Ce qui pour moi n’était qu’au départ l’achat de snack à un vendeur ambulant ordinaire, s’est finalement transformé en une discussion approfondie sur la vente directe aux consommateurs au Nigéria.
Toutes les grandes agglomérations connaissent un trafic important, ce qui influence incontestablement les habitudes quotidiennes et la culture de ces villes. Pour Lagos, épicentre du commerce au Nigéria, la circulation intense détermine le rythme de vie et impacte l’organisation des déplacements des habitants. Mais le phénomène le plus amusant qu’offre les embouteillages à Lagos c’est cette impression de circuler dans un centre commercial. On y trouve un large éventail de produits, allant du plus indispensable au plus raffinés. Trente minutes dans la circulation et vous pourriez en ressortir avec un matelas gonflable et une pompe à air sur le siège arrière et les plats vides de votre déjeuner sur le siège passager. Les marchands ambulants vendent également des biens durables, des appareils électroniques, des vêtements, des accessoires et des livres.

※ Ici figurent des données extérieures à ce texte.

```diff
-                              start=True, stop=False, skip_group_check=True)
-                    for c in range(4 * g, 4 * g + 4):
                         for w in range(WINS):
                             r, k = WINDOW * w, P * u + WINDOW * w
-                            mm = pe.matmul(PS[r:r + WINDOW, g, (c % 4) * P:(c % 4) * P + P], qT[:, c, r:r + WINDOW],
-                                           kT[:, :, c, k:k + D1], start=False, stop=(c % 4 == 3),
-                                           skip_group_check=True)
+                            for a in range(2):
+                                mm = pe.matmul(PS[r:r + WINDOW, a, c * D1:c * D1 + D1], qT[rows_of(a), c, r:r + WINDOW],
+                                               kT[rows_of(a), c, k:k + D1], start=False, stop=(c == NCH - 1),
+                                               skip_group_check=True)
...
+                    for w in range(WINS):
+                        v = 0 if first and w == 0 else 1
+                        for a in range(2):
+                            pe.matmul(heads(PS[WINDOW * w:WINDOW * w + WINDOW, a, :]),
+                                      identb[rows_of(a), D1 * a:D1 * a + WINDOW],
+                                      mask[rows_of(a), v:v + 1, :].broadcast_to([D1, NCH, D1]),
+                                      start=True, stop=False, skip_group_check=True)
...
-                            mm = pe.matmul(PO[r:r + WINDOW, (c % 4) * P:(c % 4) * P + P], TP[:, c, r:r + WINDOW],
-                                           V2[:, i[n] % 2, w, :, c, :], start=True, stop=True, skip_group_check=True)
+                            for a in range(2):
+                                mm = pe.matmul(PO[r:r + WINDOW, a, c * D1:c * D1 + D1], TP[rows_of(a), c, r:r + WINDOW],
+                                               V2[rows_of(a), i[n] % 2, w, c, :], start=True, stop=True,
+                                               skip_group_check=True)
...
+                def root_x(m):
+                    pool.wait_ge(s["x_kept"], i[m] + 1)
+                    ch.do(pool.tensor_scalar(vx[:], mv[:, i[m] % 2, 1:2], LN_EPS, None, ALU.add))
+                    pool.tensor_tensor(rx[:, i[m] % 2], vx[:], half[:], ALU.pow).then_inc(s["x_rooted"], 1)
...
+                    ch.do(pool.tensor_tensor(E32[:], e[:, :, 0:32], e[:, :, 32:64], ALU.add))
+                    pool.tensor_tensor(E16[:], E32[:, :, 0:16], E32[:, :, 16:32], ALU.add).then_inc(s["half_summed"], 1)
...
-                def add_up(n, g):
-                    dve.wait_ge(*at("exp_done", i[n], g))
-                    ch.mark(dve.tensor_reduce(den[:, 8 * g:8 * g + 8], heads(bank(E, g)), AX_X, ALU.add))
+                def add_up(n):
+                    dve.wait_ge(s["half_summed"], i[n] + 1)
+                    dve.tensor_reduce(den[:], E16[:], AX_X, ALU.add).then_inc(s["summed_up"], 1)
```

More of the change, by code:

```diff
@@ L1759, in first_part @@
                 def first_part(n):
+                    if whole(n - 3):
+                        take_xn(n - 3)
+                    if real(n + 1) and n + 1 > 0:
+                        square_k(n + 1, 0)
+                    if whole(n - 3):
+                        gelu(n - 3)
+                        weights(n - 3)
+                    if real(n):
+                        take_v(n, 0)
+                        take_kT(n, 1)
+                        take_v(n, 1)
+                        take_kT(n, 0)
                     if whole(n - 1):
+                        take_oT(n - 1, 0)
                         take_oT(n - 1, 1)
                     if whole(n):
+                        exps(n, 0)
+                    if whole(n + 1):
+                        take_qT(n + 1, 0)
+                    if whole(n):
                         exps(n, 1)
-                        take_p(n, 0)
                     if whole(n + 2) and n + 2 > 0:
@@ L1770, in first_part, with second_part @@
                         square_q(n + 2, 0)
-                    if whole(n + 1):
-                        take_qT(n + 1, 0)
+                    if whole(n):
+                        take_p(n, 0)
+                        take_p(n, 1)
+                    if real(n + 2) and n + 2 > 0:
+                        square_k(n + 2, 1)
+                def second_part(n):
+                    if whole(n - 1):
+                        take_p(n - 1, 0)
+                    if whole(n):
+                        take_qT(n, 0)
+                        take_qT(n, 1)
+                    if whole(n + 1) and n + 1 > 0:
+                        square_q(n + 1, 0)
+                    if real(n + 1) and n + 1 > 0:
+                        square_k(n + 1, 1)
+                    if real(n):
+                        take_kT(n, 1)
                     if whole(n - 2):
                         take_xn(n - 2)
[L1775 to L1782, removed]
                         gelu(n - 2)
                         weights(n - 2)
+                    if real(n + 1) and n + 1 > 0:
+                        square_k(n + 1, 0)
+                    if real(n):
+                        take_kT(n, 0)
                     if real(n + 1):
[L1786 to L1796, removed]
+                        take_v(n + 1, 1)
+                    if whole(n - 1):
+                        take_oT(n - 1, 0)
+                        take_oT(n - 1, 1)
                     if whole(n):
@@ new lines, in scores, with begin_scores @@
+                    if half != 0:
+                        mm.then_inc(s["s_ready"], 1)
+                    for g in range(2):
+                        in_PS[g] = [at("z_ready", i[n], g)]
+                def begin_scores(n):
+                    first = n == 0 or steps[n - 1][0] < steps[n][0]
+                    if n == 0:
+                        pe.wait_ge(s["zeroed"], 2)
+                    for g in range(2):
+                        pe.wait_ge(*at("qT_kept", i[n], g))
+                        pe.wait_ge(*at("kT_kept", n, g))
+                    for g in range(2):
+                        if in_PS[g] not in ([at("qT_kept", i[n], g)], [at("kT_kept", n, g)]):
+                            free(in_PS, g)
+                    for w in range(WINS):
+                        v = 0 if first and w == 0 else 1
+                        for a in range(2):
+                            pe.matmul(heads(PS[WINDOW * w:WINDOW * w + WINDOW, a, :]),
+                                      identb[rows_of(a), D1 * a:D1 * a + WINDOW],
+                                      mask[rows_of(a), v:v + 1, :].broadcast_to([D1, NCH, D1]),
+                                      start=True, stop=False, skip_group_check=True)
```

Une étude réalisée par le Journal of Marketing and Consumer Research datant de 2015 montre qu’environ 41 % des vendeurs ambulants gagnent un revenu mensuel de plus de 200 000 N, tandis que les vendeurs les moins bien payés gagnent environ 20 000 N. C’est pourquoi l’histoire de Chinedu est particulièrement fascinante.

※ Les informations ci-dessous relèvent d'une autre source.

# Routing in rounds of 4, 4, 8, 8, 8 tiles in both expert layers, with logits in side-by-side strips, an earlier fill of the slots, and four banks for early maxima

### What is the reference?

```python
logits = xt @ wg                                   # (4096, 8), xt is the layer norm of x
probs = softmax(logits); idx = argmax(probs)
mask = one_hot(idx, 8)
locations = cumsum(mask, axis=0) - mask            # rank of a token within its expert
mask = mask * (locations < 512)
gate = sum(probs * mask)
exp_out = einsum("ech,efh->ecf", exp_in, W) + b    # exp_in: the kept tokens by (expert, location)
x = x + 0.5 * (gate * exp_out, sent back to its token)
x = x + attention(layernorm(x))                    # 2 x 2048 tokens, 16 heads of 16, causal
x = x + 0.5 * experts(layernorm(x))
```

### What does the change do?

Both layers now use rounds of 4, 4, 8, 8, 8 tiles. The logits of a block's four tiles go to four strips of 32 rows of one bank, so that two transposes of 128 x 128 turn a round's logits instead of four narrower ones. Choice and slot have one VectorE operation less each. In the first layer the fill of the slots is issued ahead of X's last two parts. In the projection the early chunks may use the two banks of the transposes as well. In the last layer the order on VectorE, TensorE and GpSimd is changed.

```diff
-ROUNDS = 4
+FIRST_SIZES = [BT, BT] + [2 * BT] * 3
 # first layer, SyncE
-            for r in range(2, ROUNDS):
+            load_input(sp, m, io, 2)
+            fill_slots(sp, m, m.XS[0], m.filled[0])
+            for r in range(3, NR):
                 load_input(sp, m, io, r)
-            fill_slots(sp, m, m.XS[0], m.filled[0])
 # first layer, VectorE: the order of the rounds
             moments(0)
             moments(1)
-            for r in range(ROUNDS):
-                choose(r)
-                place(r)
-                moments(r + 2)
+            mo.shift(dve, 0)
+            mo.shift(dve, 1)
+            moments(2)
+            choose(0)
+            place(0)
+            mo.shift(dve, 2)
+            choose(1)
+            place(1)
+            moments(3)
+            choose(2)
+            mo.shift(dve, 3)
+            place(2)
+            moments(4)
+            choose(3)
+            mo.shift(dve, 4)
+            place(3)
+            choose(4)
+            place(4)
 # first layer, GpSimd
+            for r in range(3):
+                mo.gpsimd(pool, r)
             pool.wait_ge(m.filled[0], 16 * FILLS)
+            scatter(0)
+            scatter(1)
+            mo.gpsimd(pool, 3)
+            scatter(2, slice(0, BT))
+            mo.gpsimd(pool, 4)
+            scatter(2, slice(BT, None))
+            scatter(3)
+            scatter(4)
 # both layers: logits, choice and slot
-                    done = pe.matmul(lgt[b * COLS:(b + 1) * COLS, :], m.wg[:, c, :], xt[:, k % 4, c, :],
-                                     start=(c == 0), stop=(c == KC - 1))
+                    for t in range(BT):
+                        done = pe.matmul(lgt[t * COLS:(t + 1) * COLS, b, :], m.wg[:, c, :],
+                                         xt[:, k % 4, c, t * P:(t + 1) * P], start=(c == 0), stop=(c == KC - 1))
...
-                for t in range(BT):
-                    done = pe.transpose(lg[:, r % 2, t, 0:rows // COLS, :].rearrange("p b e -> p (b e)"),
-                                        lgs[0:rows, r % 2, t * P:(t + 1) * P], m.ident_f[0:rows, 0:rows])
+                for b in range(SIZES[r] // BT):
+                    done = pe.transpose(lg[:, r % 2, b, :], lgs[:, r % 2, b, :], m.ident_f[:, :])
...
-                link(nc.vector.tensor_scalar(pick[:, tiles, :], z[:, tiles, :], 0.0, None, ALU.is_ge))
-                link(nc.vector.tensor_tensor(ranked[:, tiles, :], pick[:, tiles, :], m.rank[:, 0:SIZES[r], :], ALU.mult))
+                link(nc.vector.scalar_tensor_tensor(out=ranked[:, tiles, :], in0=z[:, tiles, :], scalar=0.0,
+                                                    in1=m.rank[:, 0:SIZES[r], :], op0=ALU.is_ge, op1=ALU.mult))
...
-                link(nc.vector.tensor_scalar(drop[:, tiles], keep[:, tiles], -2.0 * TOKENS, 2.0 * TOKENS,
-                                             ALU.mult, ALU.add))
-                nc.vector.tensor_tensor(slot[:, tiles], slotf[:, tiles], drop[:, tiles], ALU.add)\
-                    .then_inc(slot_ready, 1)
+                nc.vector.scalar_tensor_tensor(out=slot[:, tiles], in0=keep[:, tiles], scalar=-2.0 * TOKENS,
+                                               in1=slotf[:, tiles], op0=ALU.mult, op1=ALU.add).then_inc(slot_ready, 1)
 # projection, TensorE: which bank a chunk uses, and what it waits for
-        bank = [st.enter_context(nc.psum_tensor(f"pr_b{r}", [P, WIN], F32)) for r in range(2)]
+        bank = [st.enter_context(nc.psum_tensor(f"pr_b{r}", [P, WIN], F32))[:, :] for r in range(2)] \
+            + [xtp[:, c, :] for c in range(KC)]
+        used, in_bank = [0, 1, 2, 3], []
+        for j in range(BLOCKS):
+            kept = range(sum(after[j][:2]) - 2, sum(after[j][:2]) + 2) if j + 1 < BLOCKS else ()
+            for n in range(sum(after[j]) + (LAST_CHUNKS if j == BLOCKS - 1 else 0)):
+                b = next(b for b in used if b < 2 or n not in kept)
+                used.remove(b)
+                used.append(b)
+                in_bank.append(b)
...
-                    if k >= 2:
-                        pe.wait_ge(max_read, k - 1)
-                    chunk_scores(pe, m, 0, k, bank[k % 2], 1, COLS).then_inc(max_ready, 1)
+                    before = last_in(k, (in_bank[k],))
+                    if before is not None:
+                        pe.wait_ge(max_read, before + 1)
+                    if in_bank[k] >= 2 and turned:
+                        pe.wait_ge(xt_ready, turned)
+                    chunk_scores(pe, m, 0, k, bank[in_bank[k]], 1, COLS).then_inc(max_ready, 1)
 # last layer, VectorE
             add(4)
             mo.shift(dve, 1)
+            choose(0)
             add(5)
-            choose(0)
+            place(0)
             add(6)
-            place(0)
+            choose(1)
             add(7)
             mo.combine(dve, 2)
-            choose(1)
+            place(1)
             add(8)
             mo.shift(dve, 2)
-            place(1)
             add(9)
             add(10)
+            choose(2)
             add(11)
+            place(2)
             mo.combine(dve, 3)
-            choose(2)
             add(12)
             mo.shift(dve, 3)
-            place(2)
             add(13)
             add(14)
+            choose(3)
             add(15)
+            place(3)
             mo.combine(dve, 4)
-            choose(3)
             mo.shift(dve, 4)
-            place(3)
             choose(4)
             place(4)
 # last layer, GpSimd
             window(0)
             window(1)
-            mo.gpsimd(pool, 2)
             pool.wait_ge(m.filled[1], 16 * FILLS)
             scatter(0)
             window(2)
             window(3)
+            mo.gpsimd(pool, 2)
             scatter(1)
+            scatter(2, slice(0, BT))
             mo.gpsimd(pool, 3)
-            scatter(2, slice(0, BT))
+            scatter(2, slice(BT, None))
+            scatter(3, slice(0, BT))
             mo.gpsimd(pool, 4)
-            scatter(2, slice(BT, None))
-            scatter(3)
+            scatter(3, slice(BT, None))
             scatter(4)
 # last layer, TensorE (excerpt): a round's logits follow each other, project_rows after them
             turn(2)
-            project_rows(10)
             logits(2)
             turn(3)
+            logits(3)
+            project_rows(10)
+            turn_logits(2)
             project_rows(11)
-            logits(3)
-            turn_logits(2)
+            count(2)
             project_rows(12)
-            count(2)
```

Comment est-il passé, en quatre ans, du revenu de 20 000 N du débutant moyen à 1 000 000 N ?
Chinedu, qui a tenu à me dire qu’il est maintenant un chef attitré dans son village, a fait une analyse des bénéfices avec moi. Au cours de son troisième mois de vente, il faisait un bénéfice de 5 N sur chaque unité de Gala (rouleau de saucisse emballée) qu’il vendait et réalisait une vente moyenne de 300 unités par jour, uniquement dans le trafic du Mile 2. Cela correspond à peu près à 40 000 N par mois, car Chinedu, comme beaucoup d’autres vendeurs ambulants, travaille le dimanche pendant un temps limité car il va à la messe, se repose et répond aux sollicitations téléphoniques qu’il a dû mettre en attente toute la semaine.
Au cours de son sixième mois d’activité, Chinedu a exploré les points de circulation les plus chauds de Lagos et a décidé de s’installer à Oshodi. Il a commencé à vendre 10 cartons par jour, soit plus du triple de ses ventes quotidiennes moyennes précédentes, et son revenu mensuel est passé à 150 000 N.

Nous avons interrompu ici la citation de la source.